Antigone
Il y a quelques deux mille quatre cents ans, à l’heure où le jour naissant colore de rose le ciel d’Athènes, le public des Grandes Dionysies, tôt levé, entendait monter pour la première fois d’un proskénion le dialogue entre deux filles furtives, surgies dans l’aube indécise. Antigone et Ismène sont en désaccord à propos de l’interdiction d’ensevelir le corps de leur frère Polynice, traître à sa patrie, promulguée par Créon.
Ce conflit entre le droit positif, né de la nécessité de maintenir la paix au sein de la cité, et un autre droit, venu de plus loin, n’a pas fini d’alimenter les méditations des moralistes politiques, tant il constitue l’une des contradictions propres aux groupes humains. Et Sophocle, le premier peut-être à l’avoir porté sur la scène, demeure présent parmi nous : le public parisien de 1999 écoutait avec la même attention fervente que les Athéniens de l’an 411 av. J‑c. l’Antigone que Marcel Bozonnet a montée au Théâtre de la Bastille avec une équipe de trois jeunes comédiens, une fille (Élisa Lepoivre) et deux garçons (Dimitri Rataud et Scali Delpeyrat), renouant ainsi avec la pratique grecque de confier plusieurs personnages importants à un même acteur.
Il leur avait adjoint un danseur (Massimo Biacchi), fidèle en cela aussi à l’usage du théâtre grec, où le chœur ne se contentait pas de psalmodier son texte, mais dansait (ou se livrait à des cabrioles et des clowneries dans le drame satyrique).
Le seul reproche qu’on pourrait formuler à l’encontre de la mise en scène de Marcel Bozonnet et Jean Bollack, par ailleurs admirable de dépouillement et d’élégance plastique, concerne justement le chœur, ou plus exactement le coryphée : alors que les autres protagonistes étaient vêtus à l’antique, pourquoi avait-il des allures de jeune et ironique voyou en complet veston beige clair et coiffé d’un borsalino, quand le texte de Sophocle précise, sans aucune ambiguïté possible de traduction, qu’il s’agit d’un vieillard thébain, plutôt conformiste et timoré 1 Ce sont là de ces choses qui surprennent quand on les considère.
Je ne voudrais pas disserter longuement sur le mythe d’Antigone.
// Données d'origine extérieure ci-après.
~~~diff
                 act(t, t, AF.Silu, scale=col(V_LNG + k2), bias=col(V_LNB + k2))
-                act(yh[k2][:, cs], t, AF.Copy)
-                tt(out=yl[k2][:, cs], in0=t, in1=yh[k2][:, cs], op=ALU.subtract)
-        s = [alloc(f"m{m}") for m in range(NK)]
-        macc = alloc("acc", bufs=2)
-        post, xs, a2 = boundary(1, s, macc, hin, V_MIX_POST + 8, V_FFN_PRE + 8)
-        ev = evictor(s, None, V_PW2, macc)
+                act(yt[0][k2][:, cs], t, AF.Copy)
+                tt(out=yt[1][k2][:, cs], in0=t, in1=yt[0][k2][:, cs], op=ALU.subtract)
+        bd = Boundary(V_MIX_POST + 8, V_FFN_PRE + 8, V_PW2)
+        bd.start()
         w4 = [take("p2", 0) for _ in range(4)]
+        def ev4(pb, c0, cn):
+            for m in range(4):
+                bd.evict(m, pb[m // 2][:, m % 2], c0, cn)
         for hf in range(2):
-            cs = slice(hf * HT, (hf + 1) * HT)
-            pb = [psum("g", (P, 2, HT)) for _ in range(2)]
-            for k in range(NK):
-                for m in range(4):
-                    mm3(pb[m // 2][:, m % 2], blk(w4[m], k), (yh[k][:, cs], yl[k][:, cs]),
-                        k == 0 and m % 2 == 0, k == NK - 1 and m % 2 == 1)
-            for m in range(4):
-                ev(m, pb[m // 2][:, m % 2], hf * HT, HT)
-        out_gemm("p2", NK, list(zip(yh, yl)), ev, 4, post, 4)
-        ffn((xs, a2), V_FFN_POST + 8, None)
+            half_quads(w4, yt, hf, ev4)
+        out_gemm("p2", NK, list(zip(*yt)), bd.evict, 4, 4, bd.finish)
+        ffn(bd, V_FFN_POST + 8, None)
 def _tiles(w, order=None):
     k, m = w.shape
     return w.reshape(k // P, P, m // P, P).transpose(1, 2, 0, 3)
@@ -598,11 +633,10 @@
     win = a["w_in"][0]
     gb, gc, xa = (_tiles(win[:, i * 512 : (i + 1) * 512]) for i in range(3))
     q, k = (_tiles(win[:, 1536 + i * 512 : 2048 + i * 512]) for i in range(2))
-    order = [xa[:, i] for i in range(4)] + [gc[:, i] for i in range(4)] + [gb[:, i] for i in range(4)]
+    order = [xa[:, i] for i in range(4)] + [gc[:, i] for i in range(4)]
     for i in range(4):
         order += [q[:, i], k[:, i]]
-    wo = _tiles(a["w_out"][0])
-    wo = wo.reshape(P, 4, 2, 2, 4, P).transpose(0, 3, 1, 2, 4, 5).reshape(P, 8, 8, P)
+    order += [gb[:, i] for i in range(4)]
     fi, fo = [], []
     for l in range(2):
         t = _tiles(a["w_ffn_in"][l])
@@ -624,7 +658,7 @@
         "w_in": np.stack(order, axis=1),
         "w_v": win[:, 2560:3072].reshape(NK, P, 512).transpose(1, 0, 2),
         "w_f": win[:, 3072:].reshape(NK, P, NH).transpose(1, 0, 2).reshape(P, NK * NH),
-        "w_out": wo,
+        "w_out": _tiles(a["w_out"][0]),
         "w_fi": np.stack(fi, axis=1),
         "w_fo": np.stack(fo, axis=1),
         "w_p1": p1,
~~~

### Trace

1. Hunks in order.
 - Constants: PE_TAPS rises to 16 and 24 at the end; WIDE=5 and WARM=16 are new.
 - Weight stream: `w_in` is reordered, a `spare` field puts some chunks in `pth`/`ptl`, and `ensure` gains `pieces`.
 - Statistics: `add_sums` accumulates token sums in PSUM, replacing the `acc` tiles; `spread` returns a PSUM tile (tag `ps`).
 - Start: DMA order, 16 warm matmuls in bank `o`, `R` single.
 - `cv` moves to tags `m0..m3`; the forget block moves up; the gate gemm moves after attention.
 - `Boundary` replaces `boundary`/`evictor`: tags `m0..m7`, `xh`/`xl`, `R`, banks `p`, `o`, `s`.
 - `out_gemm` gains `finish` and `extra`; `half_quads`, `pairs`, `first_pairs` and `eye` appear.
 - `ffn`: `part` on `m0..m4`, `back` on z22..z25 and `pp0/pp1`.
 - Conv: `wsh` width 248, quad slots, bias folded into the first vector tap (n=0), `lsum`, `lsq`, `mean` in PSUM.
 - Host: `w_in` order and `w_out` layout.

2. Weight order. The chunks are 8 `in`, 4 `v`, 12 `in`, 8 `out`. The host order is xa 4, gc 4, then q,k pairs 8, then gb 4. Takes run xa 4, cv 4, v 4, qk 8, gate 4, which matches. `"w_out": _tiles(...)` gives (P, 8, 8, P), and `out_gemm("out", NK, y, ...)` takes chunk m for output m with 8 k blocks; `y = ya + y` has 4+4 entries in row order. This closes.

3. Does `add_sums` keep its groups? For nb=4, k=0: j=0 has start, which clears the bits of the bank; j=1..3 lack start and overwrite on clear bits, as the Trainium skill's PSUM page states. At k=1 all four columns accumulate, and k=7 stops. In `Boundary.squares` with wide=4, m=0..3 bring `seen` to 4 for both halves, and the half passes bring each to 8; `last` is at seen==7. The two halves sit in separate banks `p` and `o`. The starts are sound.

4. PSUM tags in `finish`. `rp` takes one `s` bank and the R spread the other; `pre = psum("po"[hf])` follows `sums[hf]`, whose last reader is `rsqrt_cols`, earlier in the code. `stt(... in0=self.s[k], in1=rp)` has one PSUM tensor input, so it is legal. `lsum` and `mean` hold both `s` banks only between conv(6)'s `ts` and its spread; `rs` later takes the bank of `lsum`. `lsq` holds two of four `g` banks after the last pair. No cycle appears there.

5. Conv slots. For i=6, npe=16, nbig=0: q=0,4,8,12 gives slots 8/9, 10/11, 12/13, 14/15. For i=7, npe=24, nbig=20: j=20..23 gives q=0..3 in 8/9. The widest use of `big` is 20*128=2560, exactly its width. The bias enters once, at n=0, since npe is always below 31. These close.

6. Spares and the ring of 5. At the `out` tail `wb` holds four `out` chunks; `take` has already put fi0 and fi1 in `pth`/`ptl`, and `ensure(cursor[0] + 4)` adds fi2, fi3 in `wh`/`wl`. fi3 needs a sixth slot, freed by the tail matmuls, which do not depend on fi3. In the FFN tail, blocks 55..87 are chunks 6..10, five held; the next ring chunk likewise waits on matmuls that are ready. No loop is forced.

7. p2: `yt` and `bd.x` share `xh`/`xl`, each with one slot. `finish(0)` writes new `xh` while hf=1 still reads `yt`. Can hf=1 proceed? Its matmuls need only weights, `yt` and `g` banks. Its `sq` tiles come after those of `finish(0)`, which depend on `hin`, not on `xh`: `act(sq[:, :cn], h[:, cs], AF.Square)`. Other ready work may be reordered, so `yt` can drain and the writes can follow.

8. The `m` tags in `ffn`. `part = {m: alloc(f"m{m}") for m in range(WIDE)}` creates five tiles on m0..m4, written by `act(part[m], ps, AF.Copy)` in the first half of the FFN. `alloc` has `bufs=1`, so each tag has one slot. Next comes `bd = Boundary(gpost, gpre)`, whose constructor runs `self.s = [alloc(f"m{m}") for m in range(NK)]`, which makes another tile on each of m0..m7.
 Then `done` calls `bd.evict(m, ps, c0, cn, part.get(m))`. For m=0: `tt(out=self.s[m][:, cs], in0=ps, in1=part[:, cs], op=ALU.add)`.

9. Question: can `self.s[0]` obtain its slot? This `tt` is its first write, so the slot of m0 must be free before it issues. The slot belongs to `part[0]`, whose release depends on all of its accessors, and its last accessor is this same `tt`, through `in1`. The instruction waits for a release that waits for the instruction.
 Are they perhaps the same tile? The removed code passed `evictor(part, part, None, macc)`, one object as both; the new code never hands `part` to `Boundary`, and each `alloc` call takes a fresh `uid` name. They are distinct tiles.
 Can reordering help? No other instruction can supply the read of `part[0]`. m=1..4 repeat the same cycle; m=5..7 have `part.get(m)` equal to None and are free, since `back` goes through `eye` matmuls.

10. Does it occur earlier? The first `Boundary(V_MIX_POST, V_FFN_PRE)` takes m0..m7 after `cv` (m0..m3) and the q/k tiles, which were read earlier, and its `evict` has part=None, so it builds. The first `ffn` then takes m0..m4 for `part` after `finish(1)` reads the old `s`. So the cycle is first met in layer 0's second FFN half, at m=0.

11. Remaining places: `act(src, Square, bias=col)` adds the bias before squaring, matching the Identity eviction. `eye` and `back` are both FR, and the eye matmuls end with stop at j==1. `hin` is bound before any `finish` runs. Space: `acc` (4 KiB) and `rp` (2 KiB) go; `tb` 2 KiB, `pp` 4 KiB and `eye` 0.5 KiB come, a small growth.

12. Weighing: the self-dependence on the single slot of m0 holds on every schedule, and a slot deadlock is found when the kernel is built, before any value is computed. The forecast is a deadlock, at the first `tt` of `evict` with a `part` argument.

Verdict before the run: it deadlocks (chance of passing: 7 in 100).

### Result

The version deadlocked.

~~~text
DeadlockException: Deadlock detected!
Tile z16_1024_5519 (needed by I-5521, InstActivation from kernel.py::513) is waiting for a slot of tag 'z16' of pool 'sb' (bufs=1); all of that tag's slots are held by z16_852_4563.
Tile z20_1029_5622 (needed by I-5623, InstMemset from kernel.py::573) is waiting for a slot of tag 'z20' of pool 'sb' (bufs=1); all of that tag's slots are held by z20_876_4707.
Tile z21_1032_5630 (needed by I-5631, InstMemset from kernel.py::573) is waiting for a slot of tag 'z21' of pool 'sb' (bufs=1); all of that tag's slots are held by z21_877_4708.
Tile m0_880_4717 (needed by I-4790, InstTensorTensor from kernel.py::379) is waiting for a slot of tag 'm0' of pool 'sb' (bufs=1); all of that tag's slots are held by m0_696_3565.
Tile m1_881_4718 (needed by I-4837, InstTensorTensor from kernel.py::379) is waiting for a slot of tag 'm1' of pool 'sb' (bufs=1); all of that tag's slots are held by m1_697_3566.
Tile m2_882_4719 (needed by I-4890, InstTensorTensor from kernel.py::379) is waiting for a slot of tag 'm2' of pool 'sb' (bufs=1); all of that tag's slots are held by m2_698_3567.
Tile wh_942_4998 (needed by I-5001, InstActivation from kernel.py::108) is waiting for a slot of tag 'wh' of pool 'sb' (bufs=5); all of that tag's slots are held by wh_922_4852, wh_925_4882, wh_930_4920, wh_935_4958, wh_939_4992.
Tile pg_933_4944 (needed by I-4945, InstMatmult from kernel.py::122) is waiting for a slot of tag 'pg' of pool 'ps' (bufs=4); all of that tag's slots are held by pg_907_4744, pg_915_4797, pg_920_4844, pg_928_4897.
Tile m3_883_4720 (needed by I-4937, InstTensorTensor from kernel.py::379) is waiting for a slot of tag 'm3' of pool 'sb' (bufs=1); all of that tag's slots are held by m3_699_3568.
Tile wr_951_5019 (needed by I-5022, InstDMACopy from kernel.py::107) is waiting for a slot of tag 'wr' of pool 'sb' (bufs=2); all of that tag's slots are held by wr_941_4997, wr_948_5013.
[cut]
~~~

Il est malséant de se répéter en un même lieu et j’en ai déjà parlé dans ces pages (Boutiquiers et belles âmes, LaJaune et la Rouge de mars 1994). Quelque chose pourtant m’avait alors échappé : j’avais cru voir dans l’Antigone de Sophocle un personnage moins complexe que celui d’Anouilh, s’en tenant à défendre les » lois non-écrites « , face à l’arbitraire de Créon.
En fait, chez Sophocle aussi, la situation est loin d’être tranchée entre le bien et le mal, qui naît plus de l’entêtement de Créon que de sa décision première, somme toute assez rondée et en rien novatrice. Ayant d’abord voulu bien faire, peu à peu exaspéré par la résistance à quoi il se heurte, de la part d’Antigone sa nièce, puis de son propre fils, craignant aussi de compromettre sa naissante autorité en cédant à une jeune fille, il sait pourtant, lui aussi, respecter la volonté des Dieux, aussitôt qu’exprimée clairement, c’est-à-dire autrement que par les orgueilleux lamentos d’Antigone. Averti de son erreur par le devin Tirésias, en qui il a confiance, il fait immédiatement volte-face et donne ses ordres en conséquence, mais la fatalité veut que ce soit trop tard.
De sorte qu’il ne lui reste plus qu’à lancer son cri final de détresse, si typiquement grec :
Tout m’échappe de ce que je tenais ; sur moi, le destin s’est abattu.
Quant à Antigone, elle donne, avant de suivre les gardes qui la mènent au tombeau, une curieuse explication de ce qu’elle reconnaît avoir été un acte de rébellion : ce qu’elle a fait pour un frère, elle ne l’eût pas fait pour un mari, ni pour ses propres enfants ; pour eux, elle n’aurait pas violé la loi car veuve, dit-elle, elle aurait pu se remarier et avoir d’autres enfants, au lieu que, ses parents OEdipe et Jocaste tous deux descendus aux sombres séjours, elle ne pouvait plus jamais avoir d’autre frère.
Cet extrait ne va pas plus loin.